BEGIN

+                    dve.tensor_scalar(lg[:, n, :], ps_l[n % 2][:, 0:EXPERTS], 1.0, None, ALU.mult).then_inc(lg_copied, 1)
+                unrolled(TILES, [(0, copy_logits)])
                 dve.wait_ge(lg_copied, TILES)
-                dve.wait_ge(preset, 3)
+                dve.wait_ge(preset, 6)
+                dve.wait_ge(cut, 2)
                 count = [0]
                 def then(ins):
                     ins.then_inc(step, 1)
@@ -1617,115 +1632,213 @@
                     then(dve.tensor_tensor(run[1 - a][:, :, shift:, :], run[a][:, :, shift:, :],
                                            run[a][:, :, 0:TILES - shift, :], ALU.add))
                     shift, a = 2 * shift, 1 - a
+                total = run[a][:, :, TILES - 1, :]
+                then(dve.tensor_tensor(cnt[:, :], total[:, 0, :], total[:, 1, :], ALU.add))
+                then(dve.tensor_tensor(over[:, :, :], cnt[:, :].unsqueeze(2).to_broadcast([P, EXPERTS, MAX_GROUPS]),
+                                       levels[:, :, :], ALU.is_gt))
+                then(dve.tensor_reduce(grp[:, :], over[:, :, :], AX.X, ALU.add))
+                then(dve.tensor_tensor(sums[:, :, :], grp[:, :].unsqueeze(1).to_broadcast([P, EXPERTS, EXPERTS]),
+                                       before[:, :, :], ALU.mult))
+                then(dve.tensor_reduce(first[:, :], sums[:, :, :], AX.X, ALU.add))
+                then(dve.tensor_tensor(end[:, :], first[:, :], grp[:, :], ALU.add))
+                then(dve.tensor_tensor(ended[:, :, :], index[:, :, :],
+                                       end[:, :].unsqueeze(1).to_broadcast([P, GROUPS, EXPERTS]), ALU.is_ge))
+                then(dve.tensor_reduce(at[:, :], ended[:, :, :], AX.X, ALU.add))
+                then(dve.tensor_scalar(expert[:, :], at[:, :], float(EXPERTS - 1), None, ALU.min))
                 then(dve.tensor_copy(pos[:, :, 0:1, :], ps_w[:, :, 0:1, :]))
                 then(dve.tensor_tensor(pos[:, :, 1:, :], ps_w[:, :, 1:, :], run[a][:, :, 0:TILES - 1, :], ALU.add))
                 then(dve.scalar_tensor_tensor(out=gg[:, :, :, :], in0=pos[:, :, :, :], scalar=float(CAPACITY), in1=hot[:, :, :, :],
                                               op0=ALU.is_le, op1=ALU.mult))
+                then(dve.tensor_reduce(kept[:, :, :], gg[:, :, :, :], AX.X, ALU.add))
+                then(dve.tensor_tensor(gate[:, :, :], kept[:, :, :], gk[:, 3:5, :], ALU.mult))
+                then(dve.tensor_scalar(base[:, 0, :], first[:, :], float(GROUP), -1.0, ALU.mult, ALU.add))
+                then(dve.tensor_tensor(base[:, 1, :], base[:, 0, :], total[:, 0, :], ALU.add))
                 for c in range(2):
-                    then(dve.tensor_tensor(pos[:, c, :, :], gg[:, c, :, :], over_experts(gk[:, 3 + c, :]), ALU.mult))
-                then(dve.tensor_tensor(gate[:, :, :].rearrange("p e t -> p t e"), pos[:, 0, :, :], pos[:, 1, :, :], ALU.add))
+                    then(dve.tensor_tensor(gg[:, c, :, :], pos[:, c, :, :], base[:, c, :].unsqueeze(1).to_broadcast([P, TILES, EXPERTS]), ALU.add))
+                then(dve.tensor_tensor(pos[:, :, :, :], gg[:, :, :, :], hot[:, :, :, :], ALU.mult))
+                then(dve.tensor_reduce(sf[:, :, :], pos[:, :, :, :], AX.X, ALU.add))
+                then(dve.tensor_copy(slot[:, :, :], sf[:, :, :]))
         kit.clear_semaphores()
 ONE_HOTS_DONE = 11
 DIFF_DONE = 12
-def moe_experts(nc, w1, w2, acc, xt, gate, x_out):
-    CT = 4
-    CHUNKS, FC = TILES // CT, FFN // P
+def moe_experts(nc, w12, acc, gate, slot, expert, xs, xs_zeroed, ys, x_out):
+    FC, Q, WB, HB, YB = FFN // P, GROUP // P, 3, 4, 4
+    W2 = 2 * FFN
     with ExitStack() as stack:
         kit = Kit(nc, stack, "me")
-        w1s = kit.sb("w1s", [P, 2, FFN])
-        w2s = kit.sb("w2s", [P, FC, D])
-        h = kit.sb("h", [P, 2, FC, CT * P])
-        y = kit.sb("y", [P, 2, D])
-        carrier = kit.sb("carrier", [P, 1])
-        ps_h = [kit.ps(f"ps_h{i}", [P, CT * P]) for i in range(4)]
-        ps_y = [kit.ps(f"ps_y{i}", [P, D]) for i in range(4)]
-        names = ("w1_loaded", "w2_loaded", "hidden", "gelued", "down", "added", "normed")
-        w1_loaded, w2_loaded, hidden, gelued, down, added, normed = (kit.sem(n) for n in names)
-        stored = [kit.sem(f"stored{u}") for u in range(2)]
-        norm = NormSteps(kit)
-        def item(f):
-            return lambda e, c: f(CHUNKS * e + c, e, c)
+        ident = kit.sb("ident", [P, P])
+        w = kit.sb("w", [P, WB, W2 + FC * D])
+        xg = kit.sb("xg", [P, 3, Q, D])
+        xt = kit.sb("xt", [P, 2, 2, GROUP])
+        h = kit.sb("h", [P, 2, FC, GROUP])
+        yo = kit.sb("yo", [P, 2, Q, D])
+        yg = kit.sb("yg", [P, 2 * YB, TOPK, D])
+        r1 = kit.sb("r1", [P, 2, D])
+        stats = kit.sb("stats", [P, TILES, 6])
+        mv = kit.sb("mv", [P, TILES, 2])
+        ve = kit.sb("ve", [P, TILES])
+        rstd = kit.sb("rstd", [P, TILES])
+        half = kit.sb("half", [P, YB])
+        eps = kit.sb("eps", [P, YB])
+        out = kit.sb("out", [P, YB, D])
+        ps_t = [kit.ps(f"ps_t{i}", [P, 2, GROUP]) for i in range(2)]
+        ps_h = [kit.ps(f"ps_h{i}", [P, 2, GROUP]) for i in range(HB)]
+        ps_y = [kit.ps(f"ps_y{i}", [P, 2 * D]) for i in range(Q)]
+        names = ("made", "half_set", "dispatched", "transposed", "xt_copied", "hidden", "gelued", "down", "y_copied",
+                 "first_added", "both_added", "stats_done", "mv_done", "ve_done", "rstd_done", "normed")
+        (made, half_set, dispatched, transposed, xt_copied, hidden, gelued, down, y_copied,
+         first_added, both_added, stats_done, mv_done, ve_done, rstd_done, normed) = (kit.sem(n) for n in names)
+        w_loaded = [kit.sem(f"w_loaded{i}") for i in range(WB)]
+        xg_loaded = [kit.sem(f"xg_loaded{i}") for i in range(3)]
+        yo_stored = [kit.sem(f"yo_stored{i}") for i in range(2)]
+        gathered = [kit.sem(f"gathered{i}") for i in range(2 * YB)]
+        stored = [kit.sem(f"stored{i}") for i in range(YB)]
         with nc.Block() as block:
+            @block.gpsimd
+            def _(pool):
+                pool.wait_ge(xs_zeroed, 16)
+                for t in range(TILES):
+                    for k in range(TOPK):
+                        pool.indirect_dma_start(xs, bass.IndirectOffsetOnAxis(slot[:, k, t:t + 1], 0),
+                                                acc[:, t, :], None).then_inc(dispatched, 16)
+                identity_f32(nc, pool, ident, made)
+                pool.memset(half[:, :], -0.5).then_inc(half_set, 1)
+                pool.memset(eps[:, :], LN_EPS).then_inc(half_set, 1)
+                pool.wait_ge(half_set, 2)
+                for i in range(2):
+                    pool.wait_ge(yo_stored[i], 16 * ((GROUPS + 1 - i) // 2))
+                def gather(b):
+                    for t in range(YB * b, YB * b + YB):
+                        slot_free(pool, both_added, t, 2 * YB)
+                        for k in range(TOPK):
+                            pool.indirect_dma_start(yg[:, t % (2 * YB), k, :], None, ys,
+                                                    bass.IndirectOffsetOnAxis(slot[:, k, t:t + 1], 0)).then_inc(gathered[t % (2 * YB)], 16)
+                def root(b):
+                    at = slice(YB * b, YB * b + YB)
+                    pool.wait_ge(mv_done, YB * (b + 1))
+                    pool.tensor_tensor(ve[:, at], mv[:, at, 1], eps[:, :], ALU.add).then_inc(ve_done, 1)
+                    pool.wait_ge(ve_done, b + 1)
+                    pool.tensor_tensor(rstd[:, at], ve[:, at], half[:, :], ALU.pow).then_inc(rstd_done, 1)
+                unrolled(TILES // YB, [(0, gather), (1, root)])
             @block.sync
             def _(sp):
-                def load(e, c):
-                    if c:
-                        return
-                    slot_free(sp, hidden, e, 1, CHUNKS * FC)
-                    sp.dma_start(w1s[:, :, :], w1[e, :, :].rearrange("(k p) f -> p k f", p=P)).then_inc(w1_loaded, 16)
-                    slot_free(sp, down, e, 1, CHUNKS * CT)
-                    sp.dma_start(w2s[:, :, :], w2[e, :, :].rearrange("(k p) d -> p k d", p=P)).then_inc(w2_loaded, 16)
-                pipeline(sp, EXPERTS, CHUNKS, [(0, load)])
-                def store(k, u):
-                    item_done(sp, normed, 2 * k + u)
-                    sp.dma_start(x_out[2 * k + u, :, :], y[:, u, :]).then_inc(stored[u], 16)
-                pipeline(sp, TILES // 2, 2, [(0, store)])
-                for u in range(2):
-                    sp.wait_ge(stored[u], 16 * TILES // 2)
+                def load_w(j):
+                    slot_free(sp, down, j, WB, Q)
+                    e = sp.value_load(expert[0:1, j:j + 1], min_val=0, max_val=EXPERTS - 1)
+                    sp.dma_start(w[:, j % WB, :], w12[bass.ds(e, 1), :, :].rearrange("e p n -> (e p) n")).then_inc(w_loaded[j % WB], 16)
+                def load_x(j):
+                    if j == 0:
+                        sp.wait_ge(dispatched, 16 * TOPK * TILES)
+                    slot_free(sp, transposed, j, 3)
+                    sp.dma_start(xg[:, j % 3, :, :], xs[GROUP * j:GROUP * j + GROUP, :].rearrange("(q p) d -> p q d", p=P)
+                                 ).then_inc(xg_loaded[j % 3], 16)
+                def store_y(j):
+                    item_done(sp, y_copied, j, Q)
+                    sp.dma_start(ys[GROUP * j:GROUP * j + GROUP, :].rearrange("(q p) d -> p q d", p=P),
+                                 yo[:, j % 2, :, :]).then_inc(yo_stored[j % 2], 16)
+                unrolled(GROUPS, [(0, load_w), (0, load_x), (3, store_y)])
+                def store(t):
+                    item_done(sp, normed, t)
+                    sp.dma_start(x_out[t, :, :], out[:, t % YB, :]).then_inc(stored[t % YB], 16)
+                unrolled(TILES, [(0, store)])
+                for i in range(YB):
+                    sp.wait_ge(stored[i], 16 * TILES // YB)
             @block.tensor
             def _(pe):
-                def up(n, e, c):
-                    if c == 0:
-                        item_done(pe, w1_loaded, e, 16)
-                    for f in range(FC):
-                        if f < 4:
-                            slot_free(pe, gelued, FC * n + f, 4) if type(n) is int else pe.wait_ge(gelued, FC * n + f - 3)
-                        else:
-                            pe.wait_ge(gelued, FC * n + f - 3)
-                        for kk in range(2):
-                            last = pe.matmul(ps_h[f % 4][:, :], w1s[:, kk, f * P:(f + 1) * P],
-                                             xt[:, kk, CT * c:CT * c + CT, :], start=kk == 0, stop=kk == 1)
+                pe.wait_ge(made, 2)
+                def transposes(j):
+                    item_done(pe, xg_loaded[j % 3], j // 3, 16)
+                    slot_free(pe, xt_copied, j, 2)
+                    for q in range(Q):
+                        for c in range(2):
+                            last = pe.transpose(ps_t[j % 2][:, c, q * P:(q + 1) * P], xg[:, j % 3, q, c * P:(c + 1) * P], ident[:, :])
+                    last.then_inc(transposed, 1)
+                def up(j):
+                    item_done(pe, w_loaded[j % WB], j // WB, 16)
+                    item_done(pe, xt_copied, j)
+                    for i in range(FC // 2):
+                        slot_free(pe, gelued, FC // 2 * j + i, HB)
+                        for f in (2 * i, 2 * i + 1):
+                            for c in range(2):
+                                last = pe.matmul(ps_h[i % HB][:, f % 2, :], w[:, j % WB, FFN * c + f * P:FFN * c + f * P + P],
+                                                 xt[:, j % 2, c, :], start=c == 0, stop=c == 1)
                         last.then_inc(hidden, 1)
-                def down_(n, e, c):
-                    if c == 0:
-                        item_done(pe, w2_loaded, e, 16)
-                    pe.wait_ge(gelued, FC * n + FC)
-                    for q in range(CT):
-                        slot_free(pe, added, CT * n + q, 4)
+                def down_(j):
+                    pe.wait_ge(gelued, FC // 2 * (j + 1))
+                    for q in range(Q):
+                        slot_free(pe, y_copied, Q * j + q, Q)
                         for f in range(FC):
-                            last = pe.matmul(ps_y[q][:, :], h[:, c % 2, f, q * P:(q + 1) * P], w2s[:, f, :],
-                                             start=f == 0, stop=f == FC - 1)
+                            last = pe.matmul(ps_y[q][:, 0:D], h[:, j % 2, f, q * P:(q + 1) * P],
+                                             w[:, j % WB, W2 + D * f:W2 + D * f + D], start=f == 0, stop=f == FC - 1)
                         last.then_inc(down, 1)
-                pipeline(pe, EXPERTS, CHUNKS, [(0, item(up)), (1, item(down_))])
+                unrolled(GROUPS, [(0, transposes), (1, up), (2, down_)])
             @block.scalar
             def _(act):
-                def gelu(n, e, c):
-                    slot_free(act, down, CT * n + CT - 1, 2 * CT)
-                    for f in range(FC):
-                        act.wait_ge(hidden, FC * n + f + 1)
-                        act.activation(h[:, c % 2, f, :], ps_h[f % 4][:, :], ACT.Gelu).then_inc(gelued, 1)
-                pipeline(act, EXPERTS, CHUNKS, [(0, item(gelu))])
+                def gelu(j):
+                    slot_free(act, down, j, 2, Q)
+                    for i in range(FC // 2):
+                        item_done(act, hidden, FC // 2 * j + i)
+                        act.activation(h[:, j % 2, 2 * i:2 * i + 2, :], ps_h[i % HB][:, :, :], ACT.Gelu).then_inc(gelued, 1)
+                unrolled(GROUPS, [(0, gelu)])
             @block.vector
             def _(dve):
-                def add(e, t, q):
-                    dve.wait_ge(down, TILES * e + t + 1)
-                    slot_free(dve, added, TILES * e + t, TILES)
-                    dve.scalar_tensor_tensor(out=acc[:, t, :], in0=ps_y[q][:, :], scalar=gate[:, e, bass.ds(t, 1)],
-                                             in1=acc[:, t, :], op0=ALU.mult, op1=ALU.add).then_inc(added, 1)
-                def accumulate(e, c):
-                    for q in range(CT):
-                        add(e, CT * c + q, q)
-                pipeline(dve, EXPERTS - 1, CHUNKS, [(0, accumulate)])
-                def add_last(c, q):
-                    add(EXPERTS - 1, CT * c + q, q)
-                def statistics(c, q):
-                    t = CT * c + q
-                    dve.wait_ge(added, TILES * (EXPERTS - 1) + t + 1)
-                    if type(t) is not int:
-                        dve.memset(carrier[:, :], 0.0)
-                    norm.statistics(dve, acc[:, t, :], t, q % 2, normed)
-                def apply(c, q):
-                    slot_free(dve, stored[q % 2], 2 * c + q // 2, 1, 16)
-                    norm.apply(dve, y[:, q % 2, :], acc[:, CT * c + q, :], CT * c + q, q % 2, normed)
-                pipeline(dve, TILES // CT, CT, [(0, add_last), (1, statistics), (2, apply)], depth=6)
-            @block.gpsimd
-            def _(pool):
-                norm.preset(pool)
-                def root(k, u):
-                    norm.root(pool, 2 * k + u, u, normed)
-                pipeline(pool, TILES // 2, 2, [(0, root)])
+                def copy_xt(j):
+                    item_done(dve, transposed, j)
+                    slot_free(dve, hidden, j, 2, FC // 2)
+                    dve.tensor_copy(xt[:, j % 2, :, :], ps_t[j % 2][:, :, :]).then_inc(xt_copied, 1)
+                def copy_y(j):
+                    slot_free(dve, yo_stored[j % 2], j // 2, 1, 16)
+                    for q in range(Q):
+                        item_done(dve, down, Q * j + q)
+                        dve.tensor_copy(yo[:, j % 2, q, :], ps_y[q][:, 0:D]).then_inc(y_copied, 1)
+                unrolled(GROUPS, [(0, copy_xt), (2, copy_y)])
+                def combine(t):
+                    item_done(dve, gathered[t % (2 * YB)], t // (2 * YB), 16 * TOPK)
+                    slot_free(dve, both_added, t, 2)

END

Print the records verbatim, stopping after the "over[:, :, :], AX.X, ALU.add))" line.

### OUTPUT
+                    dve.tensor_scalar(lg[:, n, :], ps_l[n % 2][:, 0:EXPERTS], 1.0, None, ALU.mult).then_inc(lg_copied, 1)
+                unrolled(TILES, [(0, copy_logits)])
                 dve.wait_ge(lg_copied, TILES)
-                dve.wait_ge(preset, 3)
+                dve.wait_ge(preset, 6)
+                dve.wait_ge(cut, 2)
                 count = [0]
                 def then(ins):
                     ins.then_inc(step, 1)
@@ -1617,115 +1632,213 @@
                     then(dve.tensor_tensor(run[1 - a][:, :, shift:, :], run[a][:, :, shift:, :],
                                            run[a][:, :, 0:TILES - shift, :], ALU.add))
                     shift, a = 2 * shift, 1 - a
+                total = run[a][:, :, TILES - 1, :]
+                then(dve.tensor_tensor(cnt[:, :], total[:, 0, :], total[:, 1, :], ALU.add))
+                then(dve.tensor_tensor(over[:, :, :], cnt[:, :].unsqueeze(2).to_broadcast([P, EXPERTS, MAX_GROUPS]),
+                                       levels[:, :, :], ALU.is_gt))
+                then(dve.tensor_reduce(grp[:, :], over[:, :, :], AX.X, ALU.add))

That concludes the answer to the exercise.